→ **What is needed**
Please take the records that follow and repeat exactly the lines starting with the line with "fold(0, fxk, fxq)" and going on through the line with "L724, in tensor_program @@".

→ **Exercise materials**

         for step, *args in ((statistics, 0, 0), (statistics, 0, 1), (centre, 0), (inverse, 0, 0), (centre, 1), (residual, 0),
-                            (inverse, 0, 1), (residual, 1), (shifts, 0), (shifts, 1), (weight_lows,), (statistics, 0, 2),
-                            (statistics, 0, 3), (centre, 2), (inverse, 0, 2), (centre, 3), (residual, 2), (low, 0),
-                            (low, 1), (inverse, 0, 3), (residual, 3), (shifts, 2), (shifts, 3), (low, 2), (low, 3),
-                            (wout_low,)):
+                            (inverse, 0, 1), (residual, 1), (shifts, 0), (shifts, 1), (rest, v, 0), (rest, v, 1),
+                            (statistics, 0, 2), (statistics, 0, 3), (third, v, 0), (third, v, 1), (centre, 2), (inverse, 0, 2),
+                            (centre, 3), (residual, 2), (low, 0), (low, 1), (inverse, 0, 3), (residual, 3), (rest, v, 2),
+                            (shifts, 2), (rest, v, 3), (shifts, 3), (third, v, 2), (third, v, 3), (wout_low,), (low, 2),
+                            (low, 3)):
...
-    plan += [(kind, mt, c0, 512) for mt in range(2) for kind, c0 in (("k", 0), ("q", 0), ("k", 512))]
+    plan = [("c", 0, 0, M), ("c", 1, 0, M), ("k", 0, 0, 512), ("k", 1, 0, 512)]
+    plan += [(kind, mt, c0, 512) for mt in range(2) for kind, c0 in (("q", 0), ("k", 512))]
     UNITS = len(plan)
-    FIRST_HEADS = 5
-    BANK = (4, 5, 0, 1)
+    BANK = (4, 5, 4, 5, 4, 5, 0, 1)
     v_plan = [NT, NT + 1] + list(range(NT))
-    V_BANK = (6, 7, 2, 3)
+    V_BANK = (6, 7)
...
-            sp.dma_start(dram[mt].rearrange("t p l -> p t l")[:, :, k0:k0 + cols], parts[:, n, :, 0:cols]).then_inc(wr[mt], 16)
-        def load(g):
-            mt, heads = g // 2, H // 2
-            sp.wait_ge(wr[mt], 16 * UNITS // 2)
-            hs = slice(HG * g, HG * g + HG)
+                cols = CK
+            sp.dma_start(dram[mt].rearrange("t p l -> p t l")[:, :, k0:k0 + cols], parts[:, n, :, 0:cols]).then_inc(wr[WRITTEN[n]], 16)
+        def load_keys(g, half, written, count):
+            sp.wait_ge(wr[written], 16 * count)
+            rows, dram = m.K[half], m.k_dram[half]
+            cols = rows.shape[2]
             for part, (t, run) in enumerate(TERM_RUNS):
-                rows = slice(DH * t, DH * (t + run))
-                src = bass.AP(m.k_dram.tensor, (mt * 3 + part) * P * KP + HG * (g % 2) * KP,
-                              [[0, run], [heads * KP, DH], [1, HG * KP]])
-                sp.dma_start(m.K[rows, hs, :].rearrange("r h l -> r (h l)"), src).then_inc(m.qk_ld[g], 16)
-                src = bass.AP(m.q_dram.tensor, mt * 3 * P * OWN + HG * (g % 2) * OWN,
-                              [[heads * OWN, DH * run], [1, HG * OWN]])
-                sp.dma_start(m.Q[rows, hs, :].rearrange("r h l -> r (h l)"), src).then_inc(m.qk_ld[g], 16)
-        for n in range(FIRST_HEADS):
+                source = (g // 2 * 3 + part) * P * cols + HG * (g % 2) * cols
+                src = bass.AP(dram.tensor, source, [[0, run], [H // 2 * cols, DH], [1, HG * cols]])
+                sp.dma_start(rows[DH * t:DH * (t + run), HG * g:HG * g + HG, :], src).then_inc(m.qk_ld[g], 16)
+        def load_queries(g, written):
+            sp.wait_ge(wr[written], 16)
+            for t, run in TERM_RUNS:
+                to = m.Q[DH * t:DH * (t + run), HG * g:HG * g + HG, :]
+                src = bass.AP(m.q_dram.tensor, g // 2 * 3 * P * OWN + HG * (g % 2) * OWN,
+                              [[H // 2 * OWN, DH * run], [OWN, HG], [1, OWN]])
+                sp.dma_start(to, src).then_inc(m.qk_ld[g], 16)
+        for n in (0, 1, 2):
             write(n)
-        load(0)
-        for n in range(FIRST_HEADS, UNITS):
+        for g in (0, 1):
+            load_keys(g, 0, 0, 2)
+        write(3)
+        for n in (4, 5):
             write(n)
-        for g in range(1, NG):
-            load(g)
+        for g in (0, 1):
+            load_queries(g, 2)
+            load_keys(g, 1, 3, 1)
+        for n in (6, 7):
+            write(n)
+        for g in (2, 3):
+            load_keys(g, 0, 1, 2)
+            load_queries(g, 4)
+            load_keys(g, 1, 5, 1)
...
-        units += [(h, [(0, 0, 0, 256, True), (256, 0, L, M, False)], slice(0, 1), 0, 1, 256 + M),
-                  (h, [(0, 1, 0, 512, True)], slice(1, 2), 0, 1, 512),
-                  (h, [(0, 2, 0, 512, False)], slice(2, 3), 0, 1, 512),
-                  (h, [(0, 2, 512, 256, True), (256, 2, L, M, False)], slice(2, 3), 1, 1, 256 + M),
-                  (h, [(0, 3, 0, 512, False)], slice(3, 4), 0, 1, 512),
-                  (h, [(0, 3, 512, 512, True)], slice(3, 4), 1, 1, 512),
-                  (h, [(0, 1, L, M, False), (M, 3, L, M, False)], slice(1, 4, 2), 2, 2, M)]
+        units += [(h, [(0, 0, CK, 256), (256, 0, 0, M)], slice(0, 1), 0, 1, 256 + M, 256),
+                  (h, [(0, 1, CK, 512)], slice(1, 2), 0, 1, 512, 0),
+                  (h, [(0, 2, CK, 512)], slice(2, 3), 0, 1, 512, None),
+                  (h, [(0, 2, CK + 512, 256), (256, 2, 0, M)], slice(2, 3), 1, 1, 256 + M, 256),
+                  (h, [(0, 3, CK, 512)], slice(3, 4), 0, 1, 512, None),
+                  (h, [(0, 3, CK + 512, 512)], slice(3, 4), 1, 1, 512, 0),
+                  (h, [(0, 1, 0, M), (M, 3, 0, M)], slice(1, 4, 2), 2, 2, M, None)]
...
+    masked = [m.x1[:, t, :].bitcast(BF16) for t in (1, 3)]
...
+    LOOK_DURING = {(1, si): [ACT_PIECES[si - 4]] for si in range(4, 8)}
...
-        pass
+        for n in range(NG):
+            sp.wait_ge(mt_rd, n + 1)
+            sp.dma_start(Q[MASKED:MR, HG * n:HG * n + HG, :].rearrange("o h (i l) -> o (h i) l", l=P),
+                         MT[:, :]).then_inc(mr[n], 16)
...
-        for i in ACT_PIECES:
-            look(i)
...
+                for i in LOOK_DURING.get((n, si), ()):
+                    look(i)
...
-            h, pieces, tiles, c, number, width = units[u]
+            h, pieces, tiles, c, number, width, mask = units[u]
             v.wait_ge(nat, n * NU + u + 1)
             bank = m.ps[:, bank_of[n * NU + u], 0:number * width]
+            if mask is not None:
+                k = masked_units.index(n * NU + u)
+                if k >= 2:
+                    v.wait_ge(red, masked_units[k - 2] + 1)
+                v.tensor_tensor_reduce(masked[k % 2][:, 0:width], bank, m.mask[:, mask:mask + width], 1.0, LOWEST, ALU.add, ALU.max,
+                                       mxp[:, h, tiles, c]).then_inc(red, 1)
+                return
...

* * *

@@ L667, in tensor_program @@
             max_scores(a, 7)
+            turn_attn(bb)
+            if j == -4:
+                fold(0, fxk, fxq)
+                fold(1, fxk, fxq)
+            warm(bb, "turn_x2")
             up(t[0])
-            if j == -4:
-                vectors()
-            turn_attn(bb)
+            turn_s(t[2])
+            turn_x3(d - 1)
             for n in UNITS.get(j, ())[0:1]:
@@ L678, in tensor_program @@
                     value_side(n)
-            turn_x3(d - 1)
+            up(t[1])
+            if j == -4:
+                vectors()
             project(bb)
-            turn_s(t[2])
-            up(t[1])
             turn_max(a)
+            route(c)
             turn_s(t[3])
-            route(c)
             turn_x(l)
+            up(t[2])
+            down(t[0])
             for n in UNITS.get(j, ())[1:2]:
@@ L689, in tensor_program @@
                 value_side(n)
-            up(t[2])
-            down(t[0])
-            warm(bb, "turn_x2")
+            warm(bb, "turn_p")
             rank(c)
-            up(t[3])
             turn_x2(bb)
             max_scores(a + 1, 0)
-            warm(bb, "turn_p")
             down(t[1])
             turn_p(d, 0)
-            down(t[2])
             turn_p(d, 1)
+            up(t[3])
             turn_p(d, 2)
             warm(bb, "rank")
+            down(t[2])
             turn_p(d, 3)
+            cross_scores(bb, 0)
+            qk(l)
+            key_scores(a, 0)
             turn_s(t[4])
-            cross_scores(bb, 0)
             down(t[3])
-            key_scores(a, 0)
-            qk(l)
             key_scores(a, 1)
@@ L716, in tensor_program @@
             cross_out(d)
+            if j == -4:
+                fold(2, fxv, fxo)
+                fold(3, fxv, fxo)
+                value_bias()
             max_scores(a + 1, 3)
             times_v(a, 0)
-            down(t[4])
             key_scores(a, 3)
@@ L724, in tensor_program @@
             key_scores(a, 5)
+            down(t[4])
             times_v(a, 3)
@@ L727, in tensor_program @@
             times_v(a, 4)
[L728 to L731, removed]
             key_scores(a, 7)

→ **Output of the exercise**
+                fold(0, fxk, fxq)
+                fold(1, fxk, fxq)
+            warm(bb, "turn_x2")
             up(t[0])
-            if j == -4:
-                vectors()
-            turn_attn(bb)
+            turn_s(t[2])
+            turn_x3(d - 1)
             for n in UNITS.get(j, ())[0:1]:
@@ L678, in tensor_program @@
                     value_side(n)
-            turn_x3(d - 1)
+            up(t[1])
+            if j == -4:
+                vectors()
             project(bb)
-            turn_s(t[2])
-            up(t[1])
             turn_max(a)
+            route(c)
             turn_s(t[3])
-            route(c)
             turn_x(l)
+            up(t[2])
+            down(t[0])
             for n in UNITS.get(j, ())[1:2]:
@@ L689, in tensor_program @@
                 value_side(n)
-            up(t[2])
-            down(t[0])
-            warm(bb, "turn_x2")
+            warm(bb, "turn_p")
             rank(c)
-            up(t[3])
             turn_x2(bb)
             max_scores(a + 1, 0)
-            warm(bb, "turn_p")
             down(t[1])
             turn_p(d, 0)
-            down(t[2])
             turn_p(d, 1)
+            up(t[3])
             turn_p(d, 2)
             warm(bb, "rank")
+            down(t[2])
             turn_p(d, 3)
+            cross_scores(bb, 0)
+            qk(l)
+            key_scores(a, 0)
             turn_s(t[4])
-            cross_scores(bb, 0)
             down(t[3])
-            key_scores(a, 0)
-            qk(l)
             key_scores(a, 1)
@@ L716, in tensor_program @@
             cross_out(d)
+            if j == -4:
+                fold(2, fxv, fxo)
+                fold(3, fxv, fxo)
+                value_bias()
             max_scores(a + 1, 3)
             times_v(a, 0)
-            down(t[4])
             key_scores(a, 3)
@@ L724, in tensor_program @@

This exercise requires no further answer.